Problem: The records are to be repeated in full. Every line must match.

Excerpted records:
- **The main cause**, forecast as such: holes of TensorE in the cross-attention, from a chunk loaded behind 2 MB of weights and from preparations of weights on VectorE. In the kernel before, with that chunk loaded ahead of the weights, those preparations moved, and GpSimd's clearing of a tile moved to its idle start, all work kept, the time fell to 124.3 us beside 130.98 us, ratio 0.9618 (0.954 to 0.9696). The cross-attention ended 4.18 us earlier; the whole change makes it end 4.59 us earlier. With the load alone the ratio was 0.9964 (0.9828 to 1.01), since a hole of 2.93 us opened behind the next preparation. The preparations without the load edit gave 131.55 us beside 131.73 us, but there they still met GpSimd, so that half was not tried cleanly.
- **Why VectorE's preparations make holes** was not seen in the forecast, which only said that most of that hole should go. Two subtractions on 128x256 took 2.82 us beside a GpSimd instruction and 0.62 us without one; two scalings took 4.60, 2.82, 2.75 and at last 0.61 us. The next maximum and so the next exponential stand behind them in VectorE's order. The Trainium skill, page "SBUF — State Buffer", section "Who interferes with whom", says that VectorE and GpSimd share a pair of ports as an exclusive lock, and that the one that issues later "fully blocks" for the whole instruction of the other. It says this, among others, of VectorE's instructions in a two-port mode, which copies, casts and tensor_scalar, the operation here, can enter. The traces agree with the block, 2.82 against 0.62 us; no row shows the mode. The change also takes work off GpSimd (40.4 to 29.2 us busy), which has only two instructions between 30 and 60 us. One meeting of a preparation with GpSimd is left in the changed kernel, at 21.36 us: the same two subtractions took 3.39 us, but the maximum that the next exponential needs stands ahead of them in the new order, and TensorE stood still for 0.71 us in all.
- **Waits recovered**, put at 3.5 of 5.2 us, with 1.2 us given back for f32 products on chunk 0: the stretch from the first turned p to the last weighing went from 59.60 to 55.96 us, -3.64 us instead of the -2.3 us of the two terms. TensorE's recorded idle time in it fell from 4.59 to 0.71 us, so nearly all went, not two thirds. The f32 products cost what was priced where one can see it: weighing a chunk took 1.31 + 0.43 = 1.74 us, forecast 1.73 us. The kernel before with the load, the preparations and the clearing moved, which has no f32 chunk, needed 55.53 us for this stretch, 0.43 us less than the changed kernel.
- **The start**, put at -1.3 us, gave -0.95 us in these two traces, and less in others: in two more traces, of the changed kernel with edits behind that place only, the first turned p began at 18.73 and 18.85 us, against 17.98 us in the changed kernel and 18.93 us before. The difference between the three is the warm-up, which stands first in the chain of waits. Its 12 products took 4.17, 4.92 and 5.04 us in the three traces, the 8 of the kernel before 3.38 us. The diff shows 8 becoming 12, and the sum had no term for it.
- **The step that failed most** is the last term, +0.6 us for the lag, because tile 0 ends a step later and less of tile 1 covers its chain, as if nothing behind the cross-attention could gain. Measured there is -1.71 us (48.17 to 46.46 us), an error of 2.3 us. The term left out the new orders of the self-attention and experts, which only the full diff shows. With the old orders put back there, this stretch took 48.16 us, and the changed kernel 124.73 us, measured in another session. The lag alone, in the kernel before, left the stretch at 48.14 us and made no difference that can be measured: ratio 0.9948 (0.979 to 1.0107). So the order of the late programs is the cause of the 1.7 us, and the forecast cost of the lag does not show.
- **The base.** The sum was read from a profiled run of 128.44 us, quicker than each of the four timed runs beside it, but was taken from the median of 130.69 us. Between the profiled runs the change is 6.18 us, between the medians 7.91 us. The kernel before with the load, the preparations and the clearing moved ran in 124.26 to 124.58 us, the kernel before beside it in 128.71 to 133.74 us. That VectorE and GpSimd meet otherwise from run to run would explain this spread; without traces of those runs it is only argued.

Solution to this problem:
- **The main cause**, forecast as such: holes of TensorE in the cross-attention, from a chunk loaded behind 2 MB of weights and from preparations of weights on VectorE. In the kernel before, with that chunk loaded ahead of the weights, those preparations moved, and GpSimd's clearing of a tile moved to its idle start, all work kept, the time fell to 124.3 us beside 130.98 us, ratio 0.9618 (0.954 to 0.9696). The cross-attention ended 4.18 us earlier; the whole change makes it end 4.59 us earlier. With the load alone the ratio was 0.9964 (0.9828 to 1.01), since a hole of 2.93 us opened behind the next preparation. The preparations without the load edit gave 131.55 us beside 131.73 us, but there they still met GpSimd, so that half was not tried cleanly.
- **Why VectorE's preparations make holes** was not seen in the forecast, which only said that most of that hole should go. Two subtractions on 128x256 took 2.82 us beside a GpSimd instruction and 0.62 us without one; two scalings took 4.60, 2.82, 2.75 and at last 0.61 us. The next maximum and so the next exponential stand behind them in VectorE's order. The Trainium skill, page "SBUF — State Buffer", section "Who interferes with whom", says that VectorE and GpSimd share a pair of ports as an exclusive lock, and that the one that issues later "fully blocks" for the whole instruction of the other. It says this, among others, of VectorE's instructions in a two-port mode, which copies, casts and tensor_scalar, the operation here, can enter. The traces agree with the block, 2.82 against 0.62 us; no row shows the mode. The change also takes work off GpSimd (40.4 to 29.2 us busy), which has only two instructions between 30 and 60 us. One meeting of a preparation with GpSimd is left in the changed kernel, at 21.36 us: the same two subtractions took 3.39 us, but the maximum that the next exponential needs stands ahead of them in the new order, and TensorE stood still for 0.71 us in all.
- **Waits recovered**, put at 3.5 of 5.2 us, with 1.2 us given back for f32 products on chunk 0: the stretch from the first turned p to the last weighing went from 59.60 to 55.96 us, -3.64 us instead of the -2.3 us of the two terms. TensorE's recorded idle time in it fell from 4.59 to 0.71 us, so nearly all went, not two thirds. The f32 products cost what was priced where one can see it: weighing a chunk took 1.31 + 0.43 = 1.74 us, forecast 1.73 us. The kernel before with the load, the preparations and the clearing moved, which has no f32 chunk, needed 55.53 us for this stretch, 0.43 us less than the changed kernel.
- **The start**, put at -1.3 us, gave -0.95 us in these two traces, and less in others: in two more traces, of the changed kernel with edits behind that place only, the first turned p began at 18.73 and 18.85 us, against 17.98 us in the changed kernel and 18.93 us before. The difference between the three is the warm-up, which stands first in the chain of waits. Its 12 products took 4.17, 4.92 and 5.04 us in the three traces, the 8 of the kernel before 3.38 us. The diff shows 8 becoming 12, and the sum had no term for it.
- **The step that failed most** is the last term, +0.6 us for the lag, because tile 0 ends a step later and less of tile 1 covers its chain, as if nothing behind the cross-attention could gain. Measured there is -1.71 us (48.17 to 46.46 us), an error of 2.3 us. The term left out the new orders of the self-attention and experts, which only the full diff shows. With the old orders put back there, this stretch took 48.16 us, and the changed kernel 124.73 us, measured in another session. The lag alone, in the kernel before, left the stretch at 48.14 us and made no difference that can be measured: ratio 0.9948 (0.979 to 1.0107). So the order of the late programs is the cause of the 1.7 us, and the forecast cost of the lag does not show.
- **The base.** The sum was read from a profiled run of 128.44 us, quicker than each of the four timed runs beside it, but was taken from the median of 130.69 us. Between the profiled runs the change is 6.18 us, between the medians 7.91 us. The kernel before with the load, the preparations and the clearing moved ran in 124.26 to 124.58 us, the kernel before beside it in 128.71 to 133.74 us. That VectorE and GpSimd meet otherwise from run to run would explain this spread; without traces of those runs it is only argued.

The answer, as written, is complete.